Copy exactly the lines of the data below that run from the line holding "- Signals: four" through the line holding "stop at s=24.", both ends included.

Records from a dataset
= = =
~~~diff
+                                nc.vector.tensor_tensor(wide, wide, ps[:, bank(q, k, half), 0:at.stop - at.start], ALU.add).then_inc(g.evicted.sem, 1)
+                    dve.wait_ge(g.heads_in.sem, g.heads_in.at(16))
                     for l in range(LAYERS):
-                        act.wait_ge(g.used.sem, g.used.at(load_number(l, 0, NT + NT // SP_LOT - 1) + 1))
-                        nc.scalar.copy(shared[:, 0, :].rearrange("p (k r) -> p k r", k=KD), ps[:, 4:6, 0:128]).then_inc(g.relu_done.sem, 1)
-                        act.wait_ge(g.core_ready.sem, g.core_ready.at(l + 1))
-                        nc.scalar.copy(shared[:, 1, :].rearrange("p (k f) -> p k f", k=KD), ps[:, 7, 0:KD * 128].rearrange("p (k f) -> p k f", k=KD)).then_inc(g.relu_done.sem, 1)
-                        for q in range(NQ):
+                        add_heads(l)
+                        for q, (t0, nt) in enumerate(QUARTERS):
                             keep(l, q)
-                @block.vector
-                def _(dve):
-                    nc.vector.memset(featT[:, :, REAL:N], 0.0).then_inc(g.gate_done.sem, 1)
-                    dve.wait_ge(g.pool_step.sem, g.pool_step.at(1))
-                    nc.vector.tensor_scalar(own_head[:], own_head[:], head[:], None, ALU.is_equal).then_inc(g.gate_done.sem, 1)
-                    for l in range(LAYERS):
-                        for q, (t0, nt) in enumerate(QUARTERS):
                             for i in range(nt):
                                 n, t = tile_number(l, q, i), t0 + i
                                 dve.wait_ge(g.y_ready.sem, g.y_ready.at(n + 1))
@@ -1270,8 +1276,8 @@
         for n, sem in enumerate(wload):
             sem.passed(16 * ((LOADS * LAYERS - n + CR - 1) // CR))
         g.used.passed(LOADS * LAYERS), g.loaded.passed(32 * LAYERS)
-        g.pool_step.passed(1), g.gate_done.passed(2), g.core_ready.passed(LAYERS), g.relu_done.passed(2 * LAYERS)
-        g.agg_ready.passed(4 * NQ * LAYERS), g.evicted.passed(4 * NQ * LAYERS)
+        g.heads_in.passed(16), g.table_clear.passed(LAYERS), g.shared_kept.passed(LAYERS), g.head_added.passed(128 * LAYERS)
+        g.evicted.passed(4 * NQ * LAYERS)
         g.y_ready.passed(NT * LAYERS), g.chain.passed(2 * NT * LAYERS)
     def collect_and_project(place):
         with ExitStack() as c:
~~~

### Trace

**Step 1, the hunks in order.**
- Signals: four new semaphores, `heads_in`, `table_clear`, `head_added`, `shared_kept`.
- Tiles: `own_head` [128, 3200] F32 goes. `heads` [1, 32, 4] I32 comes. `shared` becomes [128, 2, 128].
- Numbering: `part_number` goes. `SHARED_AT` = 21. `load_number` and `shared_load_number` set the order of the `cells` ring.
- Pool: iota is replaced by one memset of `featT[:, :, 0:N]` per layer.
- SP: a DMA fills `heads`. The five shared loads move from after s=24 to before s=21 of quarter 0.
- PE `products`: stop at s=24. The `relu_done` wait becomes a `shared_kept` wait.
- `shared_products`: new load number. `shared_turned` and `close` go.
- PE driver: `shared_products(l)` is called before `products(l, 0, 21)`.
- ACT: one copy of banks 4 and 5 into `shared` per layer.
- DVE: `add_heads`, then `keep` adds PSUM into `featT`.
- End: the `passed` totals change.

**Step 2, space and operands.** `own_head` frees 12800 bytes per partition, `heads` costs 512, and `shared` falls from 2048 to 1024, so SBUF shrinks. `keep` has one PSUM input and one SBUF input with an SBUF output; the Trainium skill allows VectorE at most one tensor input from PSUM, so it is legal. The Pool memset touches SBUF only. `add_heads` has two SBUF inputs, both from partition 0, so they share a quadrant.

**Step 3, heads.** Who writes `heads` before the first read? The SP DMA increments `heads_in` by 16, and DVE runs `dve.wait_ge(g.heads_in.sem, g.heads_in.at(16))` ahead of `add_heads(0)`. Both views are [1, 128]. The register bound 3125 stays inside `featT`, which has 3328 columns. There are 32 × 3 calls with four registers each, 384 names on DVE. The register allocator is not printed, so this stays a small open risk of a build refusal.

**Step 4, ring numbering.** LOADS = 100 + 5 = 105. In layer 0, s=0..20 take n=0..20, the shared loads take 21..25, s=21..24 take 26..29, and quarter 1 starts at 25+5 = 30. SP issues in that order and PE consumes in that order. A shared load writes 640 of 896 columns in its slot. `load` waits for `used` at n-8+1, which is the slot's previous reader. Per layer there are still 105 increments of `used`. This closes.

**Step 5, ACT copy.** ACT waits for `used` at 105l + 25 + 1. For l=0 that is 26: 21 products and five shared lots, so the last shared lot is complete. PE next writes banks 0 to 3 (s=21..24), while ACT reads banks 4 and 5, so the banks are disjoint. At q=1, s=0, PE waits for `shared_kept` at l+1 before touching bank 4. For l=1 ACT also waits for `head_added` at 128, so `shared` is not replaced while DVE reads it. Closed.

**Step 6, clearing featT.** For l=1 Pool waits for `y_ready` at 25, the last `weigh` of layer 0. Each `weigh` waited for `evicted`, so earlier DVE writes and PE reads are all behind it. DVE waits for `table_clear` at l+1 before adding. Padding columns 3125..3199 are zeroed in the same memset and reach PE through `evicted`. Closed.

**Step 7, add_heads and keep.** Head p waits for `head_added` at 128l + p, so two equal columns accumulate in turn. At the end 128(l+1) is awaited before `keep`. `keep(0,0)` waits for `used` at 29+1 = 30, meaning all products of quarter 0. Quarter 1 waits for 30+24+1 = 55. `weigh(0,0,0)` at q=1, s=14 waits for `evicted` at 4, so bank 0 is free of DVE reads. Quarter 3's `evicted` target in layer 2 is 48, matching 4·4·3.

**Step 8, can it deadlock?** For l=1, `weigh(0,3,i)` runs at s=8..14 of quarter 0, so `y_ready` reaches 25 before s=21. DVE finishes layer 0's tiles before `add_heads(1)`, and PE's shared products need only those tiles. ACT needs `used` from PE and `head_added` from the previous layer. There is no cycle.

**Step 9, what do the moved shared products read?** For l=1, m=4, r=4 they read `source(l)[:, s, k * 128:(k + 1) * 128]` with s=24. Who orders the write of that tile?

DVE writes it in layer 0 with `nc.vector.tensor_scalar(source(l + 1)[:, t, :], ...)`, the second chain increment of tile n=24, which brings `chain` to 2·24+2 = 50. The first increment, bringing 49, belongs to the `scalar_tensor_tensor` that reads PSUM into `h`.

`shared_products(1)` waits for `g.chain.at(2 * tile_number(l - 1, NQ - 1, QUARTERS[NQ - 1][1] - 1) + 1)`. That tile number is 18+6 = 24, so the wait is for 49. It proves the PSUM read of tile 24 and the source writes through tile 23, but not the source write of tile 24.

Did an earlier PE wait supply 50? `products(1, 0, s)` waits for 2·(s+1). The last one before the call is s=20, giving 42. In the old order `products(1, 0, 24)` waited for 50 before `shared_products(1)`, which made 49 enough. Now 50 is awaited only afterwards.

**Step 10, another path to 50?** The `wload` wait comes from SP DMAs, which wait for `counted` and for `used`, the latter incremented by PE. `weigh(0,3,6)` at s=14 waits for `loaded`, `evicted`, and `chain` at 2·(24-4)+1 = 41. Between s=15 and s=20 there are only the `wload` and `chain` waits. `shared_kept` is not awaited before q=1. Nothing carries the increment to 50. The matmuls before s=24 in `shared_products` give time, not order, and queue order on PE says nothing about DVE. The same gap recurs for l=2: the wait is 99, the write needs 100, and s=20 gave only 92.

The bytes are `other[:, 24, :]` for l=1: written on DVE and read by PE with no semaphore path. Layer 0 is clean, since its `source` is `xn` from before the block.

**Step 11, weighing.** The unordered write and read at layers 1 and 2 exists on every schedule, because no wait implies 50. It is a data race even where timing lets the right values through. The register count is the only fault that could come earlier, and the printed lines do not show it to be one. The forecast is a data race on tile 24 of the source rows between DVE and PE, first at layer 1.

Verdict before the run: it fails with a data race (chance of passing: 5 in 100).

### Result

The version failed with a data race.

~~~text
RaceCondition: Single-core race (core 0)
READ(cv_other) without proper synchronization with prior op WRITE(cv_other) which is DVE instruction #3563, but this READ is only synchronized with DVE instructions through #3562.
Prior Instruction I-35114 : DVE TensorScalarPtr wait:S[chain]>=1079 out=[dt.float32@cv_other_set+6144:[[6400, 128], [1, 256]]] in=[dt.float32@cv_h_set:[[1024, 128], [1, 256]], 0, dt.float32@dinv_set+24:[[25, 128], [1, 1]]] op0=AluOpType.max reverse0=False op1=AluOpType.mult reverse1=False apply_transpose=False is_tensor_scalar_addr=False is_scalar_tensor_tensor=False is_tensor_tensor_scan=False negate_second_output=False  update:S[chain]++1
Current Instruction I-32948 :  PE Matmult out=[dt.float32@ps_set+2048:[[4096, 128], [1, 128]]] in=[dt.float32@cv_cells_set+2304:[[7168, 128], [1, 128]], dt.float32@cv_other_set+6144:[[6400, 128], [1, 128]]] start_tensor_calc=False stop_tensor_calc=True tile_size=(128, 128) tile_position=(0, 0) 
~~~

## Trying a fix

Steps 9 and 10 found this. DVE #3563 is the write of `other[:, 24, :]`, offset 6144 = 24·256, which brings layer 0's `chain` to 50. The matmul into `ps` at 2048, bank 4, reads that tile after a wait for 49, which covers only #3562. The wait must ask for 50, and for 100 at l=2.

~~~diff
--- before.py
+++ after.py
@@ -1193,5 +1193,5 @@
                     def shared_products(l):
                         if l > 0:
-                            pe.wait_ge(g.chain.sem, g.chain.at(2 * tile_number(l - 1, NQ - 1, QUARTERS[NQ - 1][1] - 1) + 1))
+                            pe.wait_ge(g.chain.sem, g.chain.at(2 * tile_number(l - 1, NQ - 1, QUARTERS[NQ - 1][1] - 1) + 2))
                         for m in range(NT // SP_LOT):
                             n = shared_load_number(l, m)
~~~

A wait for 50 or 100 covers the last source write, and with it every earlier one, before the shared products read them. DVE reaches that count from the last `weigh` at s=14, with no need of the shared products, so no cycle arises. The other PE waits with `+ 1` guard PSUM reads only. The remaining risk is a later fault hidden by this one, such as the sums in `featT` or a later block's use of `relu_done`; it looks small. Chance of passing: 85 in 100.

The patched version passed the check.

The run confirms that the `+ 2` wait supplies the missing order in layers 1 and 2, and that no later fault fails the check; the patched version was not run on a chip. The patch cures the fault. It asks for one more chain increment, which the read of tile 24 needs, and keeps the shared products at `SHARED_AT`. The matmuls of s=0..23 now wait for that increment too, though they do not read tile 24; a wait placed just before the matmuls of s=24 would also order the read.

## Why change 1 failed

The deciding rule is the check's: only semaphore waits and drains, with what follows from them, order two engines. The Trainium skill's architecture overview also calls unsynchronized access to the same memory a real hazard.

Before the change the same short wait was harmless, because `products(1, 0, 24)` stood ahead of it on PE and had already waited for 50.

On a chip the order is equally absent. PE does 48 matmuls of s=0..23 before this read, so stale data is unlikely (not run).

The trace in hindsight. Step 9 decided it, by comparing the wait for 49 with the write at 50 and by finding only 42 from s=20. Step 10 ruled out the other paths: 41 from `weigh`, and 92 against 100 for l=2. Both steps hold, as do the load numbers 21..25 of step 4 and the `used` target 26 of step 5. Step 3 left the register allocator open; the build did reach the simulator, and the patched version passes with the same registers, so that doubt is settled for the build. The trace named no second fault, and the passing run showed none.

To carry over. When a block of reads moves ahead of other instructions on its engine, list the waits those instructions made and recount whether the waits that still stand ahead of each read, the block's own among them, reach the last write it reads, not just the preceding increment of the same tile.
= = =
• **Result**:
- Signals: four new semaphores, `heads_in`, `table_clear`, `head_added`, `shared_kept`.
- Tiles: `own_head` [128, 3200] F32 goes. `heads` [1, 32, 4] I32 comes. `shared` becomes [128, 2, 128].
- Numbering: `part_number` goes. `SHARED_AT` = 21. `load_number` and `shared_load_number` set the order of the `cells` ring.
- Pool: iota is replaced by one memset of `featT[:, :, 0:N]` per layer.
- SP: a DMA fills `heads`. The five shared loads move from after s=24 to before s=21 of quarter 0.
- PE `products`: stop at s=24. The `relu_done` wait becomes a `shared_kept` wait.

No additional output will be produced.